> **WHAT IS REQUIRED**: List every line in this data where the string "lead" occurs.
╔══
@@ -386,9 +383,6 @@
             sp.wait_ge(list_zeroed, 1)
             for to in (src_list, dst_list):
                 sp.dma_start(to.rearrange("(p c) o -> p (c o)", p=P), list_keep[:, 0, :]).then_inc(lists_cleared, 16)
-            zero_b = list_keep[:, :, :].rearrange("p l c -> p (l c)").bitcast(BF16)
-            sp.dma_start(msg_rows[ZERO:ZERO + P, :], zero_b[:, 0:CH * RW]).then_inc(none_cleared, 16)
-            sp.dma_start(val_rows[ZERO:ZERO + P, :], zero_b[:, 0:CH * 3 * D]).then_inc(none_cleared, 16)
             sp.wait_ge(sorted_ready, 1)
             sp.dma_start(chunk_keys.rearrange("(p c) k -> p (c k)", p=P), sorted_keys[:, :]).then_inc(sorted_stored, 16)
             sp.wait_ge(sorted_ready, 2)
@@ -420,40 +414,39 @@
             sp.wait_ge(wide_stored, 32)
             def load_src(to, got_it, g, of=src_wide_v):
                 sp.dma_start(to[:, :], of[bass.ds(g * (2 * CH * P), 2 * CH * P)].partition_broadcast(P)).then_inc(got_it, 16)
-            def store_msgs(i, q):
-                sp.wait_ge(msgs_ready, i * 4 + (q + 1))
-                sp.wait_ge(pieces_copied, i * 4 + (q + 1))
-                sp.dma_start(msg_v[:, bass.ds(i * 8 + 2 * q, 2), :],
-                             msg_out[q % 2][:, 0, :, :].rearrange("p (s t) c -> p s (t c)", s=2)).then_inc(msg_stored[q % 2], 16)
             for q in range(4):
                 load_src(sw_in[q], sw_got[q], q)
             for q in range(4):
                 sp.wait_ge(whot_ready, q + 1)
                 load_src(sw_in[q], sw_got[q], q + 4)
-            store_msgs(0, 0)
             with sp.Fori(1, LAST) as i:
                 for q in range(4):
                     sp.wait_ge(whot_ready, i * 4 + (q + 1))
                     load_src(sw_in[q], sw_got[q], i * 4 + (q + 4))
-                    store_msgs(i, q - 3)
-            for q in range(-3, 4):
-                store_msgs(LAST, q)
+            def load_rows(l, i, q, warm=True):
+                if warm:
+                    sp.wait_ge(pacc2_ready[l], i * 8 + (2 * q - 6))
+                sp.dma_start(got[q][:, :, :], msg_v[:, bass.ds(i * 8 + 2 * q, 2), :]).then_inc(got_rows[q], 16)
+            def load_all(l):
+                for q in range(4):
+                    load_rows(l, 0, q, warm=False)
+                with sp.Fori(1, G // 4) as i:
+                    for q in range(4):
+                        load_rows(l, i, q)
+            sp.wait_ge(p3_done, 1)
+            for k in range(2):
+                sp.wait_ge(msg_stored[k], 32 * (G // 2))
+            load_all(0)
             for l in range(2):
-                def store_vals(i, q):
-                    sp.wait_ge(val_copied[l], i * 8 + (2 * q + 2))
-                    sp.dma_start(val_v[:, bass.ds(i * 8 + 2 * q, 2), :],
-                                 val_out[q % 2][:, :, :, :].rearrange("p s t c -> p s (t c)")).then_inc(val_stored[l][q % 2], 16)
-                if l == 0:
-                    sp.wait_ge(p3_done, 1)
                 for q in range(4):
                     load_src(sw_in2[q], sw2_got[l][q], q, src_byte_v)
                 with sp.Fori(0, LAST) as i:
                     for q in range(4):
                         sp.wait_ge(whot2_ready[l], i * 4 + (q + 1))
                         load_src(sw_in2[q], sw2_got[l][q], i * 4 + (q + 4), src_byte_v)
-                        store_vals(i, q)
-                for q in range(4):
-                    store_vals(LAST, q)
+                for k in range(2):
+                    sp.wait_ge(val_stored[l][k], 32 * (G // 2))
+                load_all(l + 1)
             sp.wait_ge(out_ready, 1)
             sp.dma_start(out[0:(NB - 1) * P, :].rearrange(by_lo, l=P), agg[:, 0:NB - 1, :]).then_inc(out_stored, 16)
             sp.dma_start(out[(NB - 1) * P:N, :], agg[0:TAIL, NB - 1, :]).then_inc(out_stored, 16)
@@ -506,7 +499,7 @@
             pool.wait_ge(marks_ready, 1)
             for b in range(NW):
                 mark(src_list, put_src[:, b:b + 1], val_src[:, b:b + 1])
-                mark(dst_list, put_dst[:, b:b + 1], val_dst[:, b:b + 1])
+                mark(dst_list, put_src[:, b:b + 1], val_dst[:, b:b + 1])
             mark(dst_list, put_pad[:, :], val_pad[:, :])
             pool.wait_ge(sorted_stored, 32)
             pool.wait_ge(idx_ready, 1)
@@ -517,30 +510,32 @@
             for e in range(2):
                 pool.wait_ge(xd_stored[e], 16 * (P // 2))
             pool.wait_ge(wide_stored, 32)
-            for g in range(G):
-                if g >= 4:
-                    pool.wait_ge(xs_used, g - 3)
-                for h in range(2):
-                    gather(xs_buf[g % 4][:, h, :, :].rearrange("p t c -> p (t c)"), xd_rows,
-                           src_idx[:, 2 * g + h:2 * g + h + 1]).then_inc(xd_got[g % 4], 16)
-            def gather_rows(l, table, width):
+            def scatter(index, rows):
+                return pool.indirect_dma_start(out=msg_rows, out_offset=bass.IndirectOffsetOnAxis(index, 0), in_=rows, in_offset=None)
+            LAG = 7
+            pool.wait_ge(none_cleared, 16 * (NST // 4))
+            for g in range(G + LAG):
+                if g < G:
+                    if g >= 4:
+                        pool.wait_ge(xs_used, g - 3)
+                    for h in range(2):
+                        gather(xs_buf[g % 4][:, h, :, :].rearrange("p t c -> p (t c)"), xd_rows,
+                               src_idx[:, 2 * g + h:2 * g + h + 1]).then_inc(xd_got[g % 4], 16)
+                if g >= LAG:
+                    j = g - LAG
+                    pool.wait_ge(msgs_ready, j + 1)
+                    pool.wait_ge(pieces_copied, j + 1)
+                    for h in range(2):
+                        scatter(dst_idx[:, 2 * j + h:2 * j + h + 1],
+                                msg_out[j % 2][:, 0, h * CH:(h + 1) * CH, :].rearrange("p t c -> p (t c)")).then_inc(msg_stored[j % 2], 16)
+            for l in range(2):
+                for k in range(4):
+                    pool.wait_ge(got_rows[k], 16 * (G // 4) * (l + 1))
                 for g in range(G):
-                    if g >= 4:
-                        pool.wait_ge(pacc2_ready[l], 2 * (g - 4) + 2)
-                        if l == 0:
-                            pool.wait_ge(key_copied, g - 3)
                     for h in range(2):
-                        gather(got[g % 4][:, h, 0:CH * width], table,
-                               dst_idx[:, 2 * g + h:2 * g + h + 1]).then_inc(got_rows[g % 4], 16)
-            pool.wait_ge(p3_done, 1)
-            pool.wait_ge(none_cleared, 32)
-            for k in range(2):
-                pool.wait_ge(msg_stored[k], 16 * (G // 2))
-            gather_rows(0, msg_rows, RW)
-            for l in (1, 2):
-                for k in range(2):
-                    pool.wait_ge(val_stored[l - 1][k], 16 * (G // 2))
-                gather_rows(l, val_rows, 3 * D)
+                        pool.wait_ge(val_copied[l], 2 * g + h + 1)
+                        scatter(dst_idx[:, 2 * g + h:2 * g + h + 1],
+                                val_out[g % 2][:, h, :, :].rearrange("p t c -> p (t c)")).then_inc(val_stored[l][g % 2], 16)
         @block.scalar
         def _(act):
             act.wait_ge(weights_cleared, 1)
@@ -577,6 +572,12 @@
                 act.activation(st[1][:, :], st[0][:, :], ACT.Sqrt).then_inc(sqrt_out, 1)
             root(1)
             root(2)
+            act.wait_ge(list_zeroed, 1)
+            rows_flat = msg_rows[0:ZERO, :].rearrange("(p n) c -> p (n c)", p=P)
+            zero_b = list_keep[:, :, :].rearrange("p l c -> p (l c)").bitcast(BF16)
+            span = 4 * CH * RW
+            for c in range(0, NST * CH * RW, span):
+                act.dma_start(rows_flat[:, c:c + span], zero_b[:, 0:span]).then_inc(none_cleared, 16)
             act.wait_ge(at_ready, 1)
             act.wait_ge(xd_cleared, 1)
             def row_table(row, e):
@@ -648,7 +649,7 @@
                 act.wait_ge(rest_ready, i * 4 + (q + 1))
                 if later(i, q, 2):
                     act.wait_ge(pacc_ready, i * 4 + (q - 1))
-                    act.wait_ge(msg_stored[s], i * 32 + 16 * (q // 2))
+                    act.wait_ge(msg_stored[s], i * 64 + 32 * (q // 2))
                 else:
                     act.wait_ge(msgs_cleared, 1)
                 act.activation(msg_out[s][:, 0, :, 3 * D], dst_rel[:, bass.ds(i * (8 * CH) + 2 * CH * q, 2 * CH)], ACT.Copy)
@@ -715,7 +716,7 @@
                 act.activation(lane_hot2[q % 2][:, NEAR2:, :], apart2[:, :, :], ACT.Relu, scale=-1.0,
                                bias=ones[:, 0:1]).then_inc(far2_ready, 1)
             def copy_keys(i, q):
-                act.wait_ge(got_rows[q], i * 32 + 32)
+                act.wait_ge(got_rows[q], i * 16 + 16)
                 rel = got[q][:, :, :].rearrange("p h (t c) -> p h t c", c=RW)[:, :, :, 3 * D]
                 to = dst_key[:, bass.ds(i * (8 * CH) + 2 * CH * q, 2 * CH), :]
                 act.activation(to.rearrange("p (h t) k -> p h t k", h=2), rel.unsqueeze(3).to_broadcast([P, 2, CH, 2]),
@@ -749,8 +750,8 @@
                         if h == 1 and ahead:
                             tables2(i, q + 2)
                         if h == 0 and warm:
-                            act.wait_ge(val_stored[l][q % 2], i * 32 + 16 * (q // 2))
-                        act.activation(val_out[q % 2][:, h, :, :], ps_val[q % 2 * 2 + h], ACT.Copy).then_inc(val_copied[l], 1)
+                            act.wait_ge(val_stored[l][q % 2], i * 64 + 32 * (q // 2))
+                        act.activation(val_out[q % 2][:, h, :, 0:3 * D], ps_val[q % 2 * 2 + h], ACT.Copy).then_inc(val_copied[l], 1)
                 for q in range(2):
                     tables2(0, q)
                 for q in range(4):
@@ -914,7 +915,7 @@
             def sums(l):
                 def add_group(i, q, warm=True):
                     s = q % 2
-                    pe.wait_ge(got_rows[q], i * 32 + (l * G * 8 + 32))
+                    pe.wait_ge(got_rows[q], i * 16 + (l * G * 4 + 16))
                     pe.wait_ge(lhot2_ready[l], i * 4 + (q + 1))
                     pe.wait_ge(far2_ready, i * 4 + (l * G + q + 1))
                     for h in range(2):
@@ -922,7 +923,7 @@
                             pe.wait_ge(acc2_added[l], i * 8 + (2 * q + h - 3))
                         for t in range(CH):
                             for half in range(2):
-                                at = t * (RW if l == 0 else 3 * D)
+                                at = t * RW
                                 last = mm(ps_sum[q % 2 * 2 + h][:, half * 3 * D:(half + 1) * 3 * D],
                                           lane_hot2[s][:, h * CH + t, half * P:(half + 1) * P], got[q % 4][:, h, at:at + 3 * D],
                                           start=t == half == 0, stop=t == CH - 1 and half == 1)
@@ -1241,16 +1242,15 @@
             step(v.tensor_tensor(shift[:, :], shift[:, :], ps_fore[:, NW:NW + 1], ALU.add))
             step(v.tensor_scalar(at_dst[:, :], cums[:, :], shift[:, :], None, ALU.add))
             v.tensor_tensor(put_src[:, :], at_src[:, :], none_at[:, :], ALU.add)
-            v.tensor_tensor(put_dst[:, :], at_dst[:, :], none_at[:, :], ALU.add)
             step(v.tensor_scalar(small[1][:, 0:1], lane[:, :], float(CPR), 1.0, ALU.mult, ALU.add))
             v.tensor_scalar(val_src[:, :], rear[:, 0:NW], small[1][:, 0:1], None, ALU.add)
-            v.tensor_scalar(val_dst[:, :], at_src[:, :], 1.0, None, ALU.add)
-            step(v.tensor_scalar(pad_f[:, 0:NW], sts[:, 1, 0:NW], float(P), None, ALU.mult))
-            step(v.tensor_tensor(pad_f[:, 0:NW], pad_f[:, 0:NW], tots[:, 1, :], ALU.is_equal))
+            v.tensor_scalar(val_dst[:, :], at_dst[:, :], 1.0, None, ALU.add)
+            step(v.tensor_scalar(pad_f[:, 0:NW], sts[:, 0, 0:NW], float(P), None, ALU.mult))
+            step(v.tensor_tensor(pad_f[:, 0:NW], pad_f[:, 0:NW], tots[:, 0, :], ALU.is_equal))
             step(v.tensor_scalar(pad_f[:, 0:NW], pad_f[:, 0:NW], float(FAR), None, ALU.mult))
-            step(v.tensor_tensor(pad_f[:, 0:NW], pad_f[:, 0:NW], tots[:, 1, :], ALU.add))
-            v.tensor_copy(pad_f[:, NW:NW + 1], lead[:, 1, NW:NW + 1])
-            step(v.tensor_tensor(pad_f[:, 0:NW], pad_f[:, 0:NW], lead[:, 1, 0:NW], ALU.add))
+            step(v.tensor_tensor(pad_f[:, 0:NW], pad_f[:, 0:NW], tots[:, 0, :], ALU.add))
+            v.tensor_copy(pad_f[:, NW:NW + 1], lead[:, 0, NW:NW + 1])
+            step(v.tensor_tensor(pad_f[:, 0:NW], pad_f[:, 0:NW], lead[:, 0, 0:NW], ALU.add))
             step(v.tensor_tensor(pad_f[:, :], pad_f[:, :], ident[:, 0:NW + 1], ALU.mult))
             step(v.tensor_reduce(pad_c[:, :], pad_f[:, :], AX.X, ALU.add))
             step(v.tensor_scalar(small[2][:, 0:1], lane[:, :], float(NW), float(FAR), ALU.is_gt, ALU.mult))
╚══
> **RESPONSE AREA**:
-            v.tensor_copy(pad_f[:, NW:NW + 1], lead[:, 1, NW:NW + 1])
-            step(v.tensor_tensor(pad_f[:, 0:NW], pad_f[:, 0:NW], lead[:, 1, 0:NW], ALU.add))
+            v.tensor_copy(pad_f[:, NW:NW + 1], lead[:, 0, NW:NW + 1])
+            step(v.tensor_tensor(pad_f[:, 0:NW], pad_f[:, 0:NW], lead[:, 0, 0:NW], ALU.add))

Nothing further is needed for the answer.